For the Spring Rolls:

  • 8-10 rice paper wrappers

  • 1 cup shredded red cabbage

  • 1 cup julienned carrots

  • 1 cup cucumber, julienned

  • 1 red bell pepper, thinly sliced

  • 1/2 cup fresh mint leaves

  • 1/2 cup fresh cilantro leaves

  • 1/2 cup fresh basil leaves

  • 1 avocado, thinly sliced (optional)

  • Cooked rice noodles or vermicelli (optional, about 1 cup)

For the Peanut Sauce:

  • 1/3 cup creamy peanut butter

  • 1 1/2 tbsp soy sauce

  • 1 tbsp rice vinegar

  • 1 tbsp maple syrup or honey

  • 1 tsp sesame oil

  • 1 clove garlic, minced

  • 2-4 tbsp warm water (to thin the sauce)


Instructions

  1. Prep all your veggies and herbs ahead of time. Have everything ready to assemble.

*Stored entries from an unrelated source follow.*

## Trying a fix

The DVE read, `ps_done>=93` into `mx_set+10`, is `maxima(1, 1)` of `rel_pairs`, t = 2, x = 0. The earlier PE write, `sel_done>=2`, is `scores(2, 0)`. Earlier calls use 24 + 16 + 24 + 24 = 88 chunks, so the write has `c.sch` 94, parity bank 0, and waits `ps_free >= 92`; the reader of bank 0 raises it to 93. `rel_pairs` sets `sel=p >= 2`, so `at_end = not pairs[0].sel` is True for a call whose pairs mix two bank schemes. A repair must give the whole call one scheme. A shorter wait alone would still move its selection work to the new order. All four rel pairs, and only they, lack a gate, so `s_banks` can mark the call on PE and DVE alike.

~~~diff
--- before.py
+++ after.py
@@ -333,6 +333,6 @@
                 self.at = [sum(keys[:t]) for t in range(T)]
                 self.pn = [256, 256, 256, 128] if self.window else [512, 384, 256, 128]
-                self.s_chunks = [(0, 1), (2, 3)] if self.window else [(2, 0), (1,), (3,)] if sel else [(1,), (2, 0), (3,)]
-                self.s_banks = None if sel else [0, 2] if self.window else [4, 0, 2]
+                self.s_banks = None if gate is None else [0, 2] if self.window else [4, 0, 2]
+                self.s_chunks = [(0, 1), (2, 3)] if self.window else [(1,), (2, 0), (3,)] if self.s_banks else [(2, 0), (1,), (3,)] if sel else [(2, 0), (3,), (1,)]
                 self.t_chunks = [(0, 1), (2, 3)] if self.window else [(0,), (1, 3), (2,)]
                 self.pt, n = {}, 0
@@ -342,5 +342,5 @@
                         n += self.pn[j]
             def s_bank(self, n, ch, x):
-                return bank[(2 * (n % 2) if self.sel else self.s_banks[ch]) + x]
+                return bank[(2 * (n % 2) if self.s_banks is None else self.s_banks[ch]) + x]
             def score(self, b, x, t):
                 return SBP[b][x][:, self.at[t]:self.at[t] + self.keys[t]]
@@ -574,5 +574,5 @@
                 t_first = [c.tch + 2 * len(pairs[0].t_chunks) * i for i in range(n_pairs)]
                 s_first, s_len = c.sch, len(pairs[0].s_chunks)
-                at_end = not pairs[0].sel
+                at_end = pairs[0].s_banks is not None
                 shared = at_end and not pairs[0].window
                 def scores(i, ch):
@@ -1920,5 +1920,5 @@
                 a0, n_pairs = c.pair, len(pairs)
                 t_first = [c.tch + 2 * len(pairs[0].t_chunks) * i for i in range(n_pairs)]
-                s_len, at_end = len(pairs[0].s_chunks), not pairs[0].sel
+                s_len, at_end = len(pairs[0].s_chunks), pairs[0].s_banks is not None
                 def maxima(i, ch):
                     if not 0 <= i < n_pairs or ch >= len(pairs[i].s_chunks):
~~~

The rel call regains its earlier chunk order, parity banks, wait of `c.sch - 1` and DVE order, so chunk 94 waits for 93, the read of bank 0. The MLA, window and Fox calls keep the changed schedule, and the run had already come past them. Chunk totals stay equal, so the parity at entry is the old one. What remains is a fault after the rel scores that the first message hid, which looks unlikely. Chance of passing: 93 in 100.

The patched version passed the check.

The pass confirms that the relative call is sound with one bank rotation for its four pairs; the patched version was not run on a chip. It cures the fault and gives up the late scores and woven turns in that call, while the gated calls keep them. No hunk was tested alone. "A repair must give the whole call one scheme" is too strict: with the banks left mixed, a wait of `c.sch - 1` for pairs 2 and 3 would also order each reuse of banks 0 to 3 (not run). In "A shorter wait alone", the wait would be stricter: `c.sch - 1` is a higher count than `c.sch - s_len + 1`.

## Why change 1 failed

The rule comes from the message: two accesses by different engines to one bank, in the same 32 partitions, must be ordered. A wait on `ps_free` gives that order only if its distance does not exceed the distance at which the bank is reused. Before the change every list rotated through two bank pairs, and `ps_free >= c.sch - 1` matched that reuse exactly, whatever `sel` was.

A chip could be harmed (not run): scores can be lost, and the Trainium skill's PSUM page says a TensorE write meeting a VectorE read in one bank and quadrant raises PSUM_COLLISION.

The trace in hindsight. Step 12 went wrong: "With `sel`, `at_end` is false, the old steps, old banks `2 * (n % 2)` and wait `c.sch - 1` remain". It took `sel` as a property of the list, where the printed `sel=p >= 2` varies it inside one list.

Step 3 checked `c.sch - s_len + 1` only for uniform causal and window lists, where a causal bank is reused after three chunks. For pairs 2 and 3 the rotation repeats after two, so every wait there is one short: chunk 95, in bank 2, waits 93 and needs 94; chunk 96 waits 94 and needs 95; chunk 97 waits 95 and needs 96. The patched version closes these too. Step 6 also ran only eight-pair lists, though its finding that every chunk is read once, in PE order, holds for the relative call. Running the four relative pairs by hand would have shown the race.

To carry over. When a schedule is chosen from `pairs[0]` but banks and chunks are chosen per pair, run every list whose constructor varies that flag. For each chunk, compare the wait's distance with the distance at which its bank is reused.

  2. Fill a large shallow dish or plate with warm water. Dip one rice paper wrapper in the water for about 10–15 seconds until just soft. Lay it flat on a clean surface or damp towel.

  3. In the center of the wrapper, layer a small handful of each veggie and herb. Add rice noodles and avocado if using.

  4. Fold the bottom of the wrapper over the filling, then fold in the sides, and roll tightly like a burrito. Repeat with remaining wrappers.

  5. To make the peanut sauce, whisk together all sauce ingredients in a small bowl. Add warm water a little at a time until desired consistency is reached.

  6. Serve spring rolls fresh with peanut sauce for dipping.


Notes

  • Best enjoyed fresh, but can be stored in the fridge for up to 1 day. Cover with a damp paper towel and plastic wrap to prevent drying.

  • Mix up the veggies—try shredded lettuce, sprouts, or even mango for a sweet twist.

  • Make it gluten-free by using tamari instead of soy sauce.